What needs to be done – Which lines in the entries below contain the string "issued"? Show each of them in full.

★ ★ ★ ★ ★ ★ ★

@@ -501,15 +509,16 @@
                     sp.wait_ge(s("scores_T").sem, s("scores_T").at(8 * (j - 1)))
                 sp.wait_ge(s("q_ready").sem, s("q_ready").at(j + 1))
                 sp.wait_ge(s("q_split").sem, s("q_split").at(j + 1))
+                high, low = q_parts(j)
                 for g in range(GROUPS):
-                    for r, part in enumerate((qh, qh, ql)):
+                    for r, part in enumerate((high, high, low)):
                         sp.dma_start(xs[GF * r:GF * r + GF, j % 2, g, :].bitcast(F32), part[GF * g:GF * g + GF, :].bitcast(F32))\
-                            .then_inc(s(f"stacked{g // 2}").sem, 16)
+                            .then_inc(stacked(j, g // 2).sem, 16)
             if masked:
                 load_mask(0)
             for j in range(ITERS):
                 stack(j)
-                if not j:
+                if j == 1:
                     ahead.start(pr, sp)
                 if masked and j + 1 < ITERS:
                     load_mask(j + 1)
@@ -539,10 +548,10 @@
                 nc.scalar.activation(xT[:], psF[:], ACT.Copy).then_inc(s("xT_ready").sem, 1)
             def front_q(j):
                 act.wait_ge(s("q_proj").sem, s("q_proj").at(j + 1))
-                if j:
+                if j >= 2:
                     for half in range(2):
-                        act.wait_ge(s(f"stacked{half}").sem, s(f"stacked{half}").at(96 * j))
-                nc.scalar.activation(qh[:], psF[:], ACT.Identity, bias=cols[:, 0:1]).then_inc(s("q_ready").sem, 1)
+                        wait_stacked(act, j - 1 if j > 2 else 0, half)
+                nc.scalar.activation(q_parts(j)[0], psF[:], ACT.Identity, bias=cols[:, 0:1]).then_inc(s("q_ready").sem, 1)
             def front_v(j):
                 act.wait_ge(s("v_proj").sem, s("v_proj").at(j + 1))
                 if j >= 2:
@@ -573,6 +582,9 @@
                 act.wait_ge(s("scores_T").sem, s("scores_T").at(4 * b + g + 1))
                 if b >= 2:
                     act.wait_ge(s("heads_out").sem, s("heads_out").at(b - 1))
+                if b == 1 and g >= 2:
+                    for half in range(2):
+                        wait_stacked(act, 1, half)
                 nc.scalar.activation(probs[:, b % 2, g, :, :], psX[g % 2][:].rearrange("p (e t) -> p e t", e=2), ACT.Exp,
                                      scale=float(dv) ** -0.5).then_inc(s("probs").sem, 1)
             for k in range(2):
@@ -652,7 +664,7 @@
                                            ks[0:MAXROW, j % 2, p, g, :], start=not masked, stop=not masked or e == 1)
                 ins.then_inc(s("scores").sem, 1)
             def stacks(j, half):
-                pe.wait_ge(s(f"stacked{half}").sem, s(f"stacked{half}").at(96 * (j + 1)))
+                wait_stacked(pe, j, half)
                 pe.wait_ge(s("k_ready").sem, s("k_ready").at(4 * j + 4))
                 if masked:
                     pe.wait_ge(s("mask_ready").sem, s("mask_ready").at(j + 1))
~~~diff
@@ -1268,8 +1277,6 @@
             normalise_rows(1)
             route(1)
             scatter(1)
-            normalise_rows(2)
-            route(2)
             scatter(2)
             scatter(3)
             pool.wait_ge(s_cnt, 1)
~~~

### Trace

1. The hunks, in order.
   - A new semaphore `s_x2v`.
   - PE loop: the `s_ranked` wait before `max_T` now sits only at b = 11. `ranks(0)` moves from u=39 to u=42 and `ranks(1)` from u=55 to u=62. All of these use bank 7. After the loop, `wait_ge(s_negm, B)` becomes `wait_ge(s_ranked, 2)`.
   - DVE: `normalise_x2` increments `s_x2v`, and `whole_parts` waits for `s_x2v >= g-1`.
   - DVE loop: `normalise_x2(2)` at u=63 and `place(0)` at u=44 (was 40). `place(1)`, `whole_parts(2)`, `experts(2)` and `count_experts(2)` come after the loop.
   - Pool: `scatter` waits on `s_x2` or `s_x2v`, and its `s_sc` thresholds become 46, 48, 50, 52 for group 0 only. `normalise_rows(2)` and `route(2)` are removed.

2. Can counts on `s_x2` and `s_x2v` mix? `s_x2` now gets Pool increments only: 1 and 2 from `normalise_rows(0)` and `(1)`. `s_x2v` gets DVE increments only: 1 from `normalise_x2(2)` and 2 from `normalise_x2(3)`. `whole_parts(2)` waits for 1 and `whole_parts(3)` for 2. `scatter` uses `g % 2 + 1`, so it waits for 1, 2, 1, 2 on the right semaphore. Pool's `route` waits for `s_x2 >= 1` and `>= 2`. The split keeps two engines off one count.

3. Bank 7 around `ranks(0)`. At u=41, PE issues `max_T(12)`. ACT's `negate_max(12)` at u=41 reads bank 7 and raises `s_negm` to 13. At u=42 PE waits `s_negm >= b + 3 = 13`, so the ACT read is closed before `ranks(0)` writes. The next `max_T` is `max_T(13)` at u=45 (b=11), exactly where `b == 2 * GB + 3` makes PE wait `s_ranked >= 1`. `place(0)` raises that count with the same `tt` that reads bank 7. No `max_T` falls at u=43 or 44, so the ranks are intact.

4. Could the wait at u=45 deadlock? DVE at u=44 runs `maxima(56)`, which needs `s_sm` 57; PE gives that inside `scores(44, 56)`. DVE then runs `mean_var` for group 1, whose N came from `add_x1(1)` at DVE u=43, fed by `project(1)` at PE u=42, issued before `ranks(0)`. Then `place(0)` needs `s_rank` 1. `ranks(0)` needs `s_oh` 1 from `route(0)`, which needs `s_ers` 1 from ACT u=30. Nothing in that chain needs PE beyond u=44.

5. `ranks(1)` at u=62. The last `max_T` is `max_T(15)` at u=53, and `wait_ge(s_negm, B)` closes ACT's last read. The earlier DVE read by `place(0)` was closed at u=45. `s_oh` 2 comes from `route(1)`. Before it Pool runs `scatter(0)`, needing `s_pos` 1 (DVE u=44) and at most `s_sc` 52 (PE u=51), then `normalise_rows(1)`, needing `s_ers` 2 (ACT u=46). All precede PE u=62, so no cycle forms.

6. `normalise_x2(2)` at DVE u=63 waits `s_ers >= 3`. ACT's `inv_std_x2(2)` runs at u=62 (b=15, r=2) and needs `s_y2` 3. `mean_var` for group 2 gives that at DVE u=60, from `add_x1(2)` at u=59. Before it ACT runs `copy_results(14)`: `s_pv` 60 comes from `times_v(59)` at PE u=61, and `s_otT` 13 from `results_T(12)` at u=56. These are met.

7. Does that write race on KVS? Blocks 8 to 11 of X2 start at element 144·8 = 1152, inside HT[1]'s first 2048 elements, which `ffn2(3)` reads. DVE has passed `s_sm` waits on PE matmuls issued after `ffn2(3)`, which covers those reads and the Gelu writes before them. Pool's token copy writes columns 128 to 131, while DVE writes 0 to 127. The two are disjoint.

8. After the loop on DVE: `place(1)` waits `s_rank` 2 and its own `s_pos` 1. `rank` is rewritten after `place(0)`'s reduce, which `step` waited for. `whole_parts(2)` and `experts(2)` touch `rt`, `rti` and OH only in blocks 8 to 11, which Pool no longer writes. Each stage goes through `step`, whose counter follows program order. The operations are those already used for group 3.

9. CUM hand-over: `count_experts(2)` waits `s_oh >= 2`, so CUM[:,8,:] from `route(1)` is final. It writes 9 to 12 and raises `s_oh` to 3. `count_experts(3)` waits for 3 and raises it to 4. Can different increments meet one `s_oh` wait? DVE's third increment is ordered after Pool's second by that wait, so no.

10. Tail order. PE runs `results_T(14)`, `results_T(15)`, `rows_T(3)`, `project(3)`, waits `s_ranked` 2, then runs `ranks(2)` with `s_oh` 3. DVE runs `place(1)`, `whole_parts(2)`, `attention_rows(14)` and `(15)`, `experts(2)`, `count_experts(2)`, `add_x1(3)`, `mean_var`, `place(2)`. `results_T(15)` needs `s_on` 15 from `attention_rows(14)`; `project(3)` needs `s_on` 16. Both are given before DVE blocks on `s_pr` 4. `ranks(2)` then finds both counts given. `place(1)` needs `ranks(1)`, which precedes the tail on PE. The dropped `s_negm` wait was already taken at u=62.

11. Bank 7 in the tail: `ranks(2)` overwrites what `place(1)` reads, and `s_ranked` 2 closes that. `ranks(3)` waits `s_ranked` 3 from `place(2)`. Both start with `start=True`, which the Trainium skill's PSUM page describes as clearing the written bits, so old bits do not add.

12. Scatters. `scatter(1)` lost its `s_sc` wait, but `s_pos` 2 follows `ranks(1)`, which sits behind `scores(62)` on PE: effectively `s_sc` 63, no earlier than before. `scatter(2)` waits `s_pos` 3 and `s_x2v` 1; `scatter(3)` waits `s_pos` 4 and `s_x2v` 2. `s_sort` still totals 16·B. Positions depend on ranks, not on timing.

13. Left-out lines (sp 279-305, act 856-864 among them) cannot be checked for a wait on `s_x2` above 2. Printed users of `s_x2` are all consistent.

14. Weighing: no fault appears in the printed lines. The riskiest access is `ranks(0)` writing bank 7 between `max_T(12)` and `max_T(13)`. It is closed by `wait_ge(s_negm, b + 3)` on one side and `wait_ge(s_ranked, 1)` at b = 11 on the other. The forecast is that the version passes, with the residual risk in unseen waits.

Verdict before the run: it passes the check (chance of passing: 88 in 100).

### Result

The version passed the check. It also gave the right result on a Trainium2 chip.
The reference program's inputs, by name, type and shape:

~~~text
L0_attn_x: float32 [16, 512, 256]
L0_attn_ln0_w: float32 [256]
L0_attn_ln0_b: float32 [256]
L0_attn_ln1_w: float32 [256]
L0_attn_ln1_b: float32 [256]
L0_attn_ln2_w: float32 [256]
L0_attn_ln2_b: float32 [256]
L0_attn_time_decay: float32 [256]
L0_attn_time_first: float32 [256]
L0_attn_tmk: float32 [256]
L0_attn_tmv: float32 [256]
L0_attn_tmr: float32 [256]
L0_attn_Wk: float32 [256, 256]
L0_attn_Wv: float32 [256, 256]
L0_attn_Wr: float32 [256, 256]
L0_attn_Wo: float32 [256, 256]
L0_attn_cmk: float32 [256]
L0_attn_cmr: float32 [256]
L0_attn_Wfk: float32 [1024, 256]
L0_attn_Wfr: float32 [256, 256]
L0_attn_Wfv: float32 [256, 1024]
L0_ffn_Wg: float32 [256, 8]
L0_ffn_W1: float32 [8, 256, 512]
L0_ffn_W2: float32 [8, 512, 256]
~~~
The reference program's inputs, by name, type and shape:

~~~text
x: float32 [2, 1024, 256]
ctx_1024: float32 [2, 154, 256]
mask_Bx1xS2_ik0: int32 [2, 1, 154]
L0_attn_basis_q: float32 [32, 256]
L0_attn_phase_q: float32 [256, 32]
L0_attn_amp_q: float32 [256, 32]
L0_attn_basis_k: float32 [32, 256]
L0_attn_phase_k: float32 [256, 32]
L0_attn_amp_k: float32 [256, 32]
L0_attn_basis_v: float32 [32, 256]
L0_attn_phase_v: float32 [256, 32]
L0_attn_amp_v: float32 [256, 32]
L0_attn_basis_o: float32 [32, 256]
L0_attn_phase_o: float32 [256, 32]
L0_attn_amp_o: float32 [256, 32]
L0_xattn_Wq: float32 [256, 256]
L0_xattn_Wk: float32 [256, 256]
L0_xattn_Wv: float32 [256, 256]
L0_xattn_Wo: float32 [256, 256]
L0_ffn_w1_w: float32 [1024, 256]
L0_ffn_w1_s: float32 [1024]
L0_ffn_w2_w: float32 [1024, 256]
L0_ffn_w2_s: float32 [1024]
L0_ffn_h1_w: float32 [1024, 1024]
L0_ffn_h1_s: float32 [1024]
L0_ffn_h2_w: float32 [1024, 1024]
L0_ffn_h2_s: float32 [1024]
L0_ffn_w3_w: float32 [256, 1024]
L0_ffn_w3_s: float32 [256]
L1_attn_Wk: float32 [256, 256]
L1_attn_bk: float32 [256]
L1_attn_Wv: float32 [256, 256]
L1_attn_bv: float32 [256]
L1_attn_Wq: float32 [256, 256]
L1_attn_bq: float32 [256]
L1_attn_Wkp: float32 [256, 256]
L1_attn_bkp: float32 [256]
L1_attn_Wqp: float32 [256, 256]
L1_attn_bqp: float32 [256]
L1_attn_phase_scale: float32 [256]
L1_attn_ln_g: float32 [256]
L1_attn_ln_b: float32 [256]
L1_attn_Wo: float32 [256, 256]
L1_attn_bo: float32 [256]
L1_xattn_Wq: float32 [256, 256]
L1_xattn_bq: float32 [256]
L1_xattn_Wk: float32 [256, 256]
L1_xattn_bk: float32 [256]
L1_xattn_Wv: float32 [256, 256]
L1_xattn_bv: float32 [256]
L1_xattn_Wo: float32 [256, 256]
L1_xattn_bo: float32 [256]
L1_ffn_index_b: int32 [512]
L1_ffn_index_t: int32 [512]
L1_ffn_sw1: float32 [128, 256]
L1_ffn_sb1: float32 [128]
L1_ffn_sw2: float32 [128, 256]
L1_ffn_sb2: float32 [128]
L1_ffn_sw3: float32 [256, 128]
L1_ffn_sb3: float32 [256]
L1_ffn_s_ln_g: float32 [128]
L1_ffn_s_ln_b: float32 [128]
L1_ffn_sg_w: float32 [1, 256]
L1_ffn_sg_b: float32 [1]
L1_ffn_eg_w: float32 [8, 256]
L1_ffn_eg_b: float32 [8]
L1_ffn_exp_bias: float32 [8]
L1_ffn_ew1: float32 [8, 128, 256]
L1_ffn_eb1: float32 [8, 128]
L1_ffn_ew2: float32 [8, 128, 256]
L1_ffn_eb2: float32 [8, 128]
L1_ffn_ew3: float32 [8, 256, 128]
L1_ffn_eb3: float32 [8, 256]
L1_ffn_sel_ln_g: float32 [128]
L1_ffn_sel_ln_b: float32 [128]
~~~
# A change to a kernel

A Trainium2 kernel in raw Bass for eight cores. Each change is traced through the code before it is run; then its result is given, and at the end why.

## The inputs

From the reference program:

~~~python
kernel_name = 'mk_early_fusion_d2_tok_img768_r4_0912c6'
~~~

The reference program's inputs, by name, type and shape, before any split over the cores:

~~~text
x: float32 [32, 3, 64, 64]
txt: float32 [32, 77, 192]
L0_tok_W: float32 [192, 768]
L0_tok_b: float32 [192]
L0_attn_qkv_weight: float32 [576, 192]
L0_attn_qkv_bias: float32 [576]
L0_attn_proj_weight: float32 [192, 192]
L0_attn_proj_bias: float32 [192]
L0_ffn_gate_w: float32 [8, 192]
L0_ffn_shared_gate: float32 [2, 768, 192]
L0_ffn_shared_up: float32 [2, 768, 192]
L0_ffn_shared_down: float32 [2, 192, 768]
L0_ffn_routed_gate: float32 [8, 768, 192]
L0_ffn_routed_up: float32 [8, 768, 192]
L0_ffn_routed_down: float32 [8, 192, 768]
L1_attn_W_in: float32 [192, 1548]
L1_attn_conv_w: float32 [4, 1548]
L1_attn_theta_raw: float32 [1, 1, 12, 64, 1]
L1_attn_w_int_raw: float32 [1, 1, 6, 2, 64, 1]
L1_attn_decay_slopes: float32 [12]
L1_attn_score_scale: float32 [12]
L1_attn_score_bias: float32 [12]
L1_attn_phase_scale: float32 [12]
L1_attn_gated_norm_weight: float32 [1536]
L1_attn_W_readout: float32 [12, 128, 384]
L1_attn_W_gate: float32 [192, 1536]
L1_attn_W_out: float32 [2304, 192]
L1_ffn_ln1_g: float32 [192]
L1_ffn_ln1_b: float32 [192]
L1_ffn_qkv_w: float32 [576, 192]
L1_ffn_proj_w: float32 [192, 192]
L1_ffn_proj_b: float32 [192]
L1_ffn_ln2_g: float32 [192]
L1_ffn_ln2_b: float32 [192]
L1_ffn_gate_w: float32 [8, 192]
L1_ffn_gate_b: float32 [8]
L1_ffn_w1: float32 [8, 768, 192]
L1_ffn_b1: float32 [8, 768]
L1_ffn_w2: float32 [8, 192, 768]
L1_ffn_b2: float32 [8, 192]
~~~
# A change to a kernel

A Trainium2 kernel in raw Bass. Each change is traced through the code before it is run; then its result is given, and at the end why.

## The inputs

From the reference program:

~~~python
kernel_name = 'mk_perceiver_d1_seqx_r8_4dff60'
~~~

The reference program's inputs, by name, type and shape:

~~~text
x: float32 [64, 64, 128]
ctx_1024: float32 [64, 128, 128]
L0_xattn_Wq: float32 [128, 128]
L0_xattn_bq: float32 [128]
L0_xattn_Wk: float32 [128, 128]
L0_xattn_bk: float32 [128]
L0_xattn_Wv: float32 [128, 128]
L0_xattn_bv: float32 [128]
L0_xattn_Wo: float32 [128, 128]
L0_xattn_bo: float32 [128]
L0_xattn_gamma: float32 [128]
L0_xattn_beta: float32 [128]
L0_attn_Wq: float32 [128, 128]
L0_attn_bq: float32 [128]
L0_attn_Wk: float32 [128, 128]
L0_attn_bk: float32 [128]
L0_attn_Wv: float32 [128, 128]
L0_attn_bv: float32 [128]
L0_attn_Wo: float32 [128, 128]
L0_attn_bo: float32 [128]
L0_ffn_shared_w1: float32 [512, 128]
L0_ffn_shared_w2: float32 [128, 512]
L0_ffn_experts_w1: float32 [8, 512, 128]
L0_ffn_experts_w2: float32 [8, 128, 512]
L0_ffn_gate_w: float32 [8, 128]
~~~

★ ★ ★ ★ ★ ★ ★

Response to this task –
4. Could the wait at u=45 deadlock? DVE at u=44 runs `maxima(56)`, which needs `s_sm` 57; PE gives that inside `scores(44, 56)`. DVE then runs `mean_var` for group 1, whose N came from `add_x1(1)` at DVE u=43, fed by `project(1)` at PE u=42, issued before `ranks(0)`. Then `place(0)` needs `s_rank` 1. `ranks(0)` needs `s_oh` 1 from `route(0)`, which needs `s_ers` 1 from ACT u=30. Nothing in that chain needs PE beyond u=44.
7. Does that write race on KVS? Blocks 8 to 11 of X2 start at element 144·8 = 1152, inside HT[1]'s first 2048 elements, which `ffn2(3)` reads. DVE has passed `s_sm` waits on PE matmuls issued after `ffn2(3)`, which covers those reads and the Gelu writes before them. Pool's token copy writes columns 128 to 131, while DVE writes 0 to 127. The two are disjoint.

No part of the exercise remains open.